Six Year Blogiversary
Six years. It feels like a lifetime ago that I finally hit publish on that first blog post. I mean, it basically was a lifetime ago…
I was a child, masquerading as an adult. Working at my first job out of college. Living with my boyfriend (now husband, woop woop!). Spending free time with friends, and doing all the normal things a twenty-seven year old does. Weddings and girls nights and after-work drinks and new restaurants. Pretending to know at least a little bit about something, and contribute to society in a semi-meaningful way. My bones didn’t crack & pop nearly as much, and thirty seemed like a distant milestone.
Think about it. Who were YOU six years ago?
A lot has happened since that first little blog post. I’ve grown — though mostly in a one step forward, two steps back kind of way. I’ve learned — some actual life lessons, but also things like “how to remove sticky residue from glass” (hot water + vinegar usually does the trick!). I’ve turned inward — done a lot of soul searching and thinking and writing (but gosh, this process never ends).
I quit a job that I had grown out of. I started a new job that would take years to grow into. I found some really incredible friends; I also let go of friendships that were no longer filling me up. I moved back home to save money. I traveled to a handful of beautiful places. I got engaged, then married the love of my life. I was clinically diagnosed with anxiety (no surprise there). I moved out (again). I celebrated so much love it nearly made my heart burst. I also experienced more loss than I thought I was capable of handling.

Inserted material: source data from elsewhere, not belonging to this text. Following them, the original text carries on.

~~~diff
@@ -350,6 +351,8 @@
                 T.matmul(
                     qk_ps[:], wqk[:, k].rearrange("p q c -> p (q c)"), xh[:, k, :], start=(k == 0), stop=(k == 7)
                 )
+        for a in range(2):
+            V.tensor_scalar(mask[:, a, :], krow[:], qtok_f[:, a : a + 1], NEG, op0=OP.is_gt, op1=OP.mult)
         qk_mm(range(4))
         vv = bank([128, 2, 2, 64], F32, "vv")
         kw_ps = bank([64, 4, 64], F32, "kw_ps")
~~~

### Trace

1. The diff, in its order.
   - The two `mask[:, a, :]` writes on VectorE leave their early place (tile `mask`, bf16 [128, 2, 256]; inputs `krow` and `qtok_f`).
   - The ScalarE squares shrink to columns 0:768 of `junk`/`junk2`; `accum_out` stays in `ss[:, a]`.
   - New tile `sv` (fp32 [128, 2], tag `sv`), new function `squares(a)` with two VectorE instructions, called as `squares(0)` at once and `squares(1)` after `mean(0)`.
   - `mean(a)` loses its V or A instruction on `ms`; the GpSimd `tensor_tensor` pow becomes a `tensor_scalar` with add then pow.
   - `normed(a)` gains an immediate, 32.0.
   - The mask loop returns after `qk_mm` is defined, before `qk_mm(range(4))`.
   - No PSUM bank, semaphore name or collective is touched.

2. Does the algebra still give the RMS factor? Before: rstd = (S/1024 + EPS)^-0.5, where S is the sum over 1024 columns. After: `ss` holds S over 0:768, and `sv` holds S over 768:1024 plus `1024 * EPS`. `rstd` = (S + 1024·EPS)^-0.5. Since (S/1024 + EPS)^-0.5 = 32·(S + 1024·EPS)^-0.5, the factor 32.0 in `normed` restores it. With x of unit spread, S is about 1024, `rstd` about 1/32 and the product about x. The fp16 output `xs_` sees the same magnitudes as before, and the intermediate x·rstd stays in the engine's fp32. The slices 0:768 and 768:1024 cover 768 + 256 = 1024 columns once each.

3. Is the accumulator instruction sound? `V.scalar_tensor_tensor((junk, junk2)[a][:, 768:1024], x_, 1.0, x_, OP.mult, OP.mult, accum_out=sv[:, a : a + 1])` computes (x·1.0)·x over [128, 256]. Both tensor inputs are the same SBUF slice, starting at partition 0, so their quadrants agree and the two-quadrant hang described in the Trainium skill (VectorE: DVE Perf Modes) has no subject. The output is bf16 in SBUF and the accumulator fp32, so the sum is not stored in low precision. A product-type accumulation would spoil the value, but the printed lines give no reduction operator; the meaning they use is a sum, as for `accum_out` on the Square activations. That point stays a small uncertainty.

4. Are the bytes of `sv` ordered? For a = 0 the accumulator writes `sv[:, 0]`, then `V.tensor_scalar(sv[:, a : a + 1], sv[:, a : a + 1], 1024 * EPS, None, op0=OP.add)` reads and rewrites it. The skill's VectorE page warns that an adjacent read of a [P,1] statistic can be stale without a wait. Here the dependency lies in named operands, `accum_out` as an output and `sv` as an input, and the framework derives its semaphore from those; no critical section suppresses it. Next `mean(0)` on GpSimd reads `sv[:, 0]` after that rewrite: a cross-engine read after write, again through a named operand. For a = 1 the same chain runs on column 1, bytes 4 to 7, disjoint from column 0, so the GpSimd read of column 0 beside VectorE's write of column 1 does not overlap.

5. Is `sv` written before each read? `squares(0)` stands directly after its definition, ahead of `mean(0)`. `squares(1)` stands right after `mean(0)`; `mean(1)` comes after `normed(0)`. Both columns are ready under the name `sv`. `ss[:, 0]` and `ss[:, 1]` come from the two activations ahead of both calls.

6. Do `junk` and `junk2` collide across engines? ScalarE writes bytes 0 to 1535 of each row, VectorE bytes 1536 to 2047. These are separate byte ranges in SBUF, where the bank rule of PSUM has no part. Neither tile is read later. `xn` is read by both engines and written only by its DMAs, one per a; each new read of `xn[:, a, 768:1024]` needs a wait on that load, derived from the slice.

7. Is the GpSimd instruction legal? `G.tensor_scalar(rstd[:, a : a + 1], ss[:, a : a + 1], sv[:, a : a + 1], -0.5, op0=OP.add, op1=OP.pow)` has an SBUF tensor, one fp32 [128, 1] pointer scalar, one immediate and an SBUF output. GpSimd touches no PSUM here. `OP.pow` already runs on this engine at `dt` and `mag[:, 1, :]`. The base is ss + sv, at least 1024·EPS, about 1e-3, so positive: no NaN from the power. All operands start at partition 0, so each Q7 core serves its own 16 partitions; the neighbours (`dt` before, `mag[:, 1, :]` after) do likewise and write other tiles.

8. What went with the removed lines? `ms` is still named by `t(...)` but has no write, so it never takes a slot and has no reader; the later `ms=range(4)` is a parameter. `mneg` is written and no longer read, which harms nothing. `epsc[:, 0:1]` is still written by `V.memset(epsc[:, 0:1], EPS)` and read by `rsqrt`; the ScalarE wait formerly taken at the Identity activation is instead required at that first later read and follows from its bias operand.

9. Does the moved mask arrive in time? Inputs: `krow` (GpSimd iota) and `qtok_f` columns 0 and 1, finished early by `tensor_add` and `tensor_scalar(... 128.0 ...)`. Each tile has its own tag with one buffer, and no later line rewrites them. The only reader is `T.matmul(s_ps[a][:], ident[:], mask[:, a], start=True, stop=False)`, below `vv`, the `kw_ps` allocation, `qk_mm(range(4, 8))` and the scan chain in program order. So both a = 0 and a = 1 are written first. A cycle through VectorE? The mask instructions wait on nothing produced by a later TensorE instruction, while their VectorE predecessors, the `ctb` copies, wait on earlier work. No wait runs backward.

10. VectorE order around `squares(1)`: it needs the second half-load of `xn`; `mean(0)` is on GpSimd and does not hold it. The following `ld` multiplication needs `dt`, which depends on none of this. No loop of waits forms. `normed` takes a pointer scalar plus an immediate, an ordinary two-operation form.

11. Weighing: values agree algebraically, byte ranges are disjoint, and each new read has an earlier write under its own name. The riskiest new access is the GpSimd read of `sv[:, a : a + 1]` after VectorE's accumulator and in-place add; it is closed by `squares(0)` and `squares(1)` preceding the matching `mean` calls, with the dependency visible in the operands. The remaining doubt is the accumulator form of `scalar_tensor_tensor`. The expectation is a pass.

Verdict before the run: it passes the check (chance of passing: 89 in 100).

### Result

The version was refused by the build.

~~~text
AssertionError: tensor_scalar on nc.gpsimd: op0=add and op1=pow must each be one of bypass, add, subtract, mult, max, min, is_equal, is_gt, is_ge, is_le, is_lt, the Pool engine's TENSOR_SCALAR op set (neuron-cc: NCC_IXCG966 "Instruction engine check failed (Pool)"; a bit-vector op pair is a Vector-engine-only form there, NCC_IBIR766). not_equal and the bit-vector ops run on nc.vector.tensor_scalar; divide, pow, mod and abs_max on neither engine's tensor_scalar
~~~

I lost my mom. an uncle. a dog. a cousin. a handful of close friends. some well-known people whose life somehow made an impact on my own. I cried — a lot. I grieved… I still grieve. I leaned on those who have (continuously!) supported me, and learned that a lot of people are too uncomfortable with death to remain present. and that is perfectly okay.
Six years is an incredibly long time, but also flashes by in the blink of an eye. What will the next six years bring?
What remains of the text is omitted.